Walking back in the room, Matitus and Dragus are watching her unconscious body. Their eyes snap to mine when they hear the clink of chains. I secure one to the end of the bed, padlocking it to her ankle. Matitus’s hand grips my wrist as I lock it in place.
“You insist on making things worse,” he spits at me.
“What would you have me do, Matitus? She will try to leave the first chance she gets,” I reply angrily.
He knows I’m right and her being here trapped with us will make the bond continue to grow, until eventually she will become consumed with only us; nothing else will matter and she will eventually forgive. The bond will see to it.
“She won’t care if you kill her; as soon as she can talk, she will reject us,” Dragus says, peering down at her. I’m nearly tempted to cut out her tongue, but I would never hear her voice again.
“She won’t be able to talk for a few days as long as neither of you give her your blood.”

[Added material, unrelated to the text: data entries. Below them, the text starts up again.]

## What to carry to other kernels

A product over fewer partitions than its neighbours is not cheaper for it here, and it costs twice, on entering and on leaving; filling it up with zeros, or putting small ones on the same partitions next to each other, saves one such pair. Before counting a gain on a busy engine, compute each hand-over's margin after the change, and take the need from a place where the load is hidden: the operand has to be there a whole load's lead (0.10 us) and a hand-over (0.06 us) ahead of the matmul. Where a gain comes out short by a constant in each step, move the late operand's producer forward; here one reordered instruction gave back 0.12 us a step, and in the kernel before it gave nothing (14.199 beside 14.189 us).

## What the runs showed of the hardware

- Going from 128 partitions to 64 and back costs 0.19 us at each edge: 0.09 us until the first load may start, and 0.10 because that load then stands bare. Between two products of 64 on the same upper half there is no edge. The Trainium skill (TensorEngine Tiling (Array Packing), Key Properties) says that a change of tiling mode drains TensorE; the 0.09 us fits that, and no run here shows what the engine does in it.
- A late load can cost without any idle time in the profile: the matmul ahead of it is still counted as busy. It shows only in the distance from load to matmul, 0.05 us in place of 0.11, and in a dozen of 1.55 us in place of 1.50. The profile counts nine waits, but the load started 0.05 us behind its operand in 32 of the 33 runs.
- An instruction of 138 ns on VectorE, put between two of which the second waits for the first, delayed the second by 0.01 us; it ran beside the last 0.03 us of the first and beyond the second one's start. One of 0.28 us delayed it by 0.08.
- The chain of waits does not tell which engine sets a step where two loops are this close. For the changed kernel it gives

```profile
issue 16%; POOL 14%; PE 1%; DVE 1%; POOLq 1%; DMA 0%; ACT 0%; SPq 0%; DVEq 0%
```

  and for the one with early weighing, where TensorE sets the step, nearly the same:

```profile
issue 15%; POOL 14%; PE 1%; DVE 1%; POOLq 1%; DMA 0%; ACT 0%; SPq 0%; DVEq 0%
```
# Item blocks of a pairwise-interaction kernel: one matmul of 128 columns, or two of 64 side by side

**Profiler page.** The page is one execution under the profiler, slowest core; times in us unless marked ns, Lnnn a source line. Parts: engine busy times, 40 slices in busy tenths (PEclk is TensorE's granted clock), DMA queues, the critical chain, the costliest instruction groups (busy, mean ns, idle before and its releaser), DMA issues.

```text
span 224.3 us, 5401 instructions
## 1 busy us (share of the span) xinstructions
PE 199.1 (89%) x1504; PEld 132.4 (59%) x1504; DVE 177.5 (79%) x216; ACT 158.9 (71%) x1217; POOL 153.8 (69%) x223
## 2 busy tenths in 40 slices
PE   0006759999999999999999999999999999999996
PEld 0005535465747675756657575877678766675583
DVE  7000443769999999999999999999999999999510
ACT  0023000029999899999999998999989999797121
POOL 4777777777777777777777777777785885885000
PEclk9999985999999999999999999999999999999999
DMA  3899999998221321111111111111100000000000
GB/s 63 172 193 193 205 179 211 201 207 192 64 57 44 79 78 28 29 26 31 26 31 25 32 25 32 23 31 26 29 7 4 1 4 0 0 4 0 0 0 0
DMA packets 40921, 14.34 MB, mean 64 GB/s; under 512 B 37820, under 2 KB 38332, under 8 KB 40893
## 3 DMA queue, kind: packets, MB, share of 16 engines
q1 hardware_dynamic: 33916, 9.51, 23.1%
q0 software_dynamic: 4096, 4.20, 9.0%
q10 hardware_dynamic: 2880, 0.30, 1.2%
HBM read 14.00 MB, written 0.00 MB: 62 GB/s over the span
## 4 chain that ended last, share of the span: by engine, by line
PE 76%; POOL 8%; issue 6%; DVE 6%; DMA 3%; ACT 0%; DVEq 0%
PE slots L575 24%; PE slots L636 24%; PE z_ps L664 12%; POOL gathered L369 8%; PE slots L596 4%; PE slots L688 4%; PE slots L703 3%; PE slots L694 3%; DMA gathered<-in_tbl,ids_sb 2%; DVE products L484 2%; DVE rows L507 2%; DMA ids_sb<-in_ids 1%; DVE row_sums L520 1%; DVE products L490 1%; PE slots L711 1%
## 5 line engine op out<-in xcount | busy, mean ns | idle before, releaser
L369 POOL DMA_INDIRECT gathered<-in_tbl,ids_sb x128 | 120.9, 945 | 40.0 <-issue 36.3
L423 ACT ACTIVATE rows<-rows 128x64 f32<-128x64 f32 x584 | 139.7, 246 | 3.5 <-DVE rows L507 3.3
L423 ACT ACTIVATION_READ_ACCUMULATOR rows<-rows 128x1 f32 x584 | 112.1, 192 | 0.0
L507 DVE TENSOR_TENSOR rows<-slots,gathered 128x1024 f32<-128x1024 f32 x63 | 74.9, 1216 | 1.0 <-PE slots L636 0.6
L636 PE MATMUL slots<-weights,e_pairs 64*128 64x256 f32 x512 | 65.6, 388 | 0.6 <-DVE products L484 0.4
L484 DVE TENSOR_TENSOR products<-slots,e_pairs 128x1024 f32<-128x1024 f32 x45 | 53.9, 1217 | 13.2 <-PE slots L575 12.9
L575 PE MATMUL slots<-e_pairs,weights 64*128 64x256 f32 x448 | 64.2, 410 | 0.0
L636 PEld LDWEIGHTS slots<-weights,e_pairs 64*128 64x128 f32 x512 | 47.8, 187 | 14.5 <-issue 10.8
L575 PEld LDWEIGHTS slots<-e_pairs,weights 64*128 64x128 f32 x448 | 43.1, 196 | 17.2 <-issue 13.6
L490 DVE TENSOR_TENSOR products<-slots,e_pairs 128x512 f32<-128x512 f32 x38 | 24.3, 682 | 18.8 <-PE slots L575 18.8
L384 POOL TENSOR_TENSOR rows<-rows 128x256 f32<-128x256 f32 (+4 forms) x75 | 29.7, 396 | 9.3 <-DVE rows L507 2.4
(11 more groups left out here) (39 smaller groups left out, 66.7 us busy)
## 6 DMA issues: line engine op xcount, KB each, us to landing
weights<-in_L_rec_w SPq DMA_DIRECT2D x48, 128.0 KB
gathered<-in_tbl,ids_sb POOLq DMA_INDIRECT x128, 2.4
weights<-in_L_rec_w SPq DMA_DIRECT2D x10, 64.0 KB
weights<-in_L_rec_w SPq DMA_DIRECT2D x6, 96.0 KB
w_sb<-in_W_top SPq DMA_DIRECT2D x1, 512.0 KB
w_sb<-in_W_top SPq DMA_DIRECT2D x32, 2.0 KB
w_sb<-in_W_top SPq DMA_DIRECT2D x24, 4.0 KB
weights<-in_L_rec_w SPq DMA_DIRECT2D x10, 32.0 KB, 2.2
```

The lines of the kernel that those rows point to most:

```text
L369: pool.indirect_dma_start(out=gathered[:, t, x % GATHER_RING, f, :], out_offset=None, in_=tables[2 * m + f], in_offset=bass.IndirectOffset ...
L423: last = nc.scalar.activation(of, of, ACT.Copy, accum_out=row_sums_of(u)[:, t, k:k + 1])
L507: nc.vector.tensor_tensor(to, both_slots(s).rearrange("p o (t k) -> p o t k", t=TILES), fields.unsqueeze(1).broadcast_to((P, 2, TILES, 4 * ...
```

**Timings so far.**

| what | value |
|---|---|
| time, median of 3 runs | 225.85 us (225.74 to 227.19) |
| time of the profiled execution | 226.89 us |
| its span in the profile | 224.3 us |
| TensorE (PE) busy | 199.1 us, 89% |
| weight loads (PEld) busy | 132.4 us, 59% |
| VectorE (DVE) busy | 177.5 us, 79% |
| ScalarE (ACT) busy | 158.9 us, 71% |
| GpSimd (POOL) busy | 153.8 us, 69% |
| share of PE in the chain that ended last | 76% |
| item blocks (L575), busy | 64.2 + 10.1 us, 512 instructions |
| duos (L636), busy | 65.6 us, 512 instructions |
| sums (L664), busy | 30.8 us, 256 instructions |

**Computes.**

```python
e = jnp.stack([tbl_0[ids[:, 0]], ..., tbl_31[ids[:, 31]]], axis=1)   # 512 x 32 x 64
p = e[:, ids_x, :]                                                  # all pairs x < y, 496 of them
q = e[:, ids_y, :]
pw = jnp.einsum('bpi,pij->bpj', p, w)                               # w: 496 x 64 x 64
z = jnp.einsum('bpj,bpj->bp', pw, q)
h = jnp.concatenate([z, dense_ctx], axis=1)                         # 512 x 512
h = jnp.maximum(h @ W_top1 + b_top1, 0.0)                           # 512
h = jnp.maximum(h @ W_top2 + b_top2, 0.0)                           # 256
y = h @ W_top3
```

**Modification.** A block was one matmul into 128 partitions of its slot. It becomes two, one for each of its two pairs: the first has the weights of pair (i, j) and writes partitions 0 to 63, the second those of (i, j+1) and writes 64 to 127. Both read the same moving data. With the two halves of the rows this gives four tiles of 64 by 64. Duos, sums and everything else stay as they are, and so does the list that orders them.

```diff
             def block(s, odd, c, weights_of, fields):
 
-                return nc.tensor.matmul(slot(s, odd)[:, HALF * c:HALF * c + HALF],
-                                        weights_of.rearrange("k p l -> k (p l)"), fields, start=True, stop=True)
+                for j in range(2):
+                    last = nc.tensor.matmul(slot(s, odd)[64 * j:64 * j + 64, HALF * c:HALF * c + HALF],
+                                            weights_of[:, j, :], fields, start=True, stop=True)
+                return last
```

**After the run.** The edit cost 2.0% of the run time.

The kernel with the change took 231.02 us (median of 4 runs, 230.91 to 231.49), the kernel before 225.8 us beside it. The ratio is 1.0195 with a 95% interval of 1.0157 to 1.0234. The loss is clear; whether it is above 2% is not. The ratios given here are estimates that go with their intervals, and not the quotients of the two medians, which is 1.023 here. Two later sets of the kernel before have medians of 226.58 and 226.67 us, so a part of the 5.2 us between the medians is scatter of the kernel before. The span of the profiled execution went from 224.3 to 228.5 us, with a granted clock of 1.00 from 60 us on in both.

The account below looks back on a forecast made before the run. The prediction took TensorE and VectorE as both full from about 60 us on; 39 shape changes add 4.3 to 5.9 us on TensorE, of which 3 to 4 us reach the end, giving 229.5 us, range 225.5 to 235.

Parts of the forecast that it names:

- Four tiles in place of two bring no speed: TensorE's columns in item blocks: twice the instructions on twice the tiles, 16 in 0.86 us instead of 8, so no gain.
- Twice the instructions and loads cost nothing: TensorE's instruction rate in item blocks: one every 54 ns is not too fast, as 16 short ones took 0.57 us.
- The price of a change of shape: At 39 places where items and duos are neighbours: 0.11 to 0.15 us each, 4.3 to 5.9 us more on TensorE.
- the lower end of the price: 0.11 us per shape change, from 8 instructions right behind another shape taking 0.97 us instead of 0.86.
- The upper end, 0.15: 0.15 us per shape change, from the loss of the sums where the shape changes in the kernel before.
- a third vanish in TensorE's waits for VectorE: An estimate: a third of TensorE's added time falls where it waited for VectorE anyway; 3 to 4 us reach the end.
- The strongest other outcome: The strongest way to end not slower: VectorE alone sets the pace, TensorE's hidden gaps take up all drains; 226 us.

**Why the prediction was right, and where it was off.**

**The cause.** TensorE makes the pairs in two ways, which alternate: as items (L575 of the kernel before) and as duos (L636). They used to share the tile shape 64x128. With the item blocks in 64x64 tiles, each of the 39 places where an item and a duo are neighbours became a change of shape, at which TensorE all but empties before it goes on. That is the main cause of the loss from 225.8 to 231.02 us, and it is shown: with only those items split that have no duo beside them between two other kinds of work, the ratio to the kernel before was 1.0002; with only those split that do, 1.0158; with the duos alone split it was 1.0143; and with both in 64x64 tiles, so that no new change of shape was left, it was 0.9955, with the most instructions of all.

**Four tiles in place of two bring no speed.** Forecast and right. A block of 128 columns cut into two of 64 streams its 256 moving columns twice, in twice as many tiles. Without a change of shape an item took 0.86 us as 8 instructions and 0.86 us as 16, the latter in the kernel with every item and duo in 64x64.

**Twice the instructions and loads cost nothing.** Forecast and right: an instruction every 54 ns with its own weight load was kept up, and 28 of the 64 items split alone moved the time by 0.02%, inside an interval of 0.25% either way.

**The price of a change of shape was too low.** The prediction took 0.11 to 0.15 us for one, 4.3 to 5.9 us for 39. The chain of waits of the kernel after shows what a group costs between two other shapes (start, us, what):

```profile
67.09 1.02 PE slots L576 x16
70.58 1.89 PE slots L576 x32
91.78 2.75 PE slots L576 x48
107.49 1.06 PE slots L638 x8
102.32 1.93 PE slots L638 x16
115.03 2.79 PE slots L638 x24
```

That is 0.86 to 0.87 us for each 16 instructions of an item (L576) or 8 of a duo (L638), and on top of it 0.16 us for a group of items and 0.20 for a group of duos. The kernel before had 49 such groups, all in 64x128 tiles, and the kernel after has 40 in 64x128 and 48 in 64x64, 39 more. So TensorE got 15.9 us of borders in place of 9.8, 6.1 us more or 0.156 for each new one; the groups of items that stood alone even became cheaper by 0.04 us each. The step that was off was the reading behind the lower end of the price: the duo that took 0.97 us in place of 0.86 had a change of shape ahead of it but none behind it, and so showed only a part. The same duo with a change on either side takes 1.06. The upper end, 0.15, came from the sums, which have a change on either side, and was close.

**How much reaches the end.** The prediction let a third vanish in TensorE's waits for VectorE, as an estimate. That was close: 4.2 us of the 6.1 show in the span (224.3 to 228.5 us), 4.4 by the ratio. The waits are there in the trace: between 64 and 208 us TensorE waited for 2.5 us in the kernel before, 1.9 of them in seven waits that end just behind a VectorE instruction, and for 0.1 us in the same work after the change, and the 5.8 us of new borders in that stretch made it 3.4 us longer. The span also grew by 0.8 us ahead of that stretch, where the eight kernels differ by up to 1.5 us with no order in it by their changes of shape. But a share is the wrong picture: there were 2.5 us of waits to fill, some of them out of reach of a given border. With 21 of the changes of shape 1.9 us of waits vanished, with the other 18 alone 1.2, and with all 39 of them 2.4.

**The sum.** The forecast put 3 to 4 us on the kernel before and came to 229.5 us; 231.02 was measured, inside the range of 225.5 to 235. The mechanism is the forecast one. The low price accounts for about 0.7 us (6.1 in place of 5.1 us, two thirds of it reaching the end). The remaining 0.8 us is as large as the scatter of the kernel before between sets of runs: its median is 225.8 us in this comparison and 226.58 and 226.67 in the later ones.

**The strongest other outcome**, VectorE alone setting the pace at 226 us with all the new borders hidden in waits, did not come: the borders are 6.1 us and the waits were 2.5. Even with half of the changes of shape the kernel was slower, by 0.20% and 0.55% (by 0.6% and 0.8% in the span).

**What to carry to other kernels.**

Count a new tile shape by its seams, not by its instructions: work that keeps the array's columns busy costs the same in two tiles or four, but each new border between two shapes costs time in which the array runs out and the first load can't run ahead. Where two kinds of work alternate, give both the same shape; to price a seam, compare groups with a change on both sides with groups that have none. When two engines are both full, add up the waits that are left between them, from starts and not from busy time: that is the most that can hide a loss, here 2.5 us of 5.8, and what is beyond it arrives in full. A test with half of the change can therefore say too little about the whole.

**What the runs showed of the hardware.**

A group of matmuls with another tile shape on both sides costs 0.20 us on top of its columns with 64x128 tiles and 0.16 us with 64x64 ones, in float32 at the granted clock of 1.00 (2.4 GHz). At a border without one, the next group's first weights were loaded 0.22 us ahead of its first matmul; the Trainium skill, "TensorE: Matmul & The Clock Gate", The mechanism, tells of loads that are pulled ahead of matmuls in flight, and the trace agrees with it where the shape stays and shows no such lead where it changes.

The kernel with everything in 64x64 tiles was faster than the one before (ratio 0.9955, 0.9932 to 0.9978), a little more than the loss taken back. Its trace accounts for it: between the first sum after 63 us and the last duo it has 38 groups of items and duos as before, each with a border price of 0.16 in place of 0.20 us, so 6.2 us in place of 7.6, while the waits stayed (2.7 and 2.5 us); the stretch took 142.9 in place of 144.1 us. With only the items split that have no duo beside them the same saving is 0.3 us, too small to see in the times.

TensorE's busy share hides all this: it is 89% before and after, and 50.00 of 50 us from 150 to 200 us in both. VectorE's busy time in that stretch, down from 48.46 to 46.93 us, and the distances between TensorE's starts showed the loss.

“Then what? Huh? What’s the brilliant plan you have to make her accept us?
What are you going to do when she refuses to hand her magic over?
I don’t care if we never have kids, Silas, as long as I have her.
We don’t need heirs, we are immortal. You only want them now because the choice was taken from you, taken by Blaire. ”
Pinching the bridge of my nose, I sigh in frustration. I don’t have the answers they want.
“I don’t know, okay? What do you want me to say?” I ask, glaring at them.
“I want you to give her choice back, she won’t be forced. Giving up her magic means giving up everything she is. Why can’t you see that?”
“Because she needs nothing from the Fae; she should only need us. That’s how it is supposed to work. She was made for us in every way, and she won’t submit. So, it leaves only one option, I won’t lose her.”
Matitus snorts, making me turn my attention to him.
“What?”
“You’re so blinded by your own ego and pride that you can’t even see you’ve already lost her.” He shakes his head, shoving past me and leaving me with only Dragus.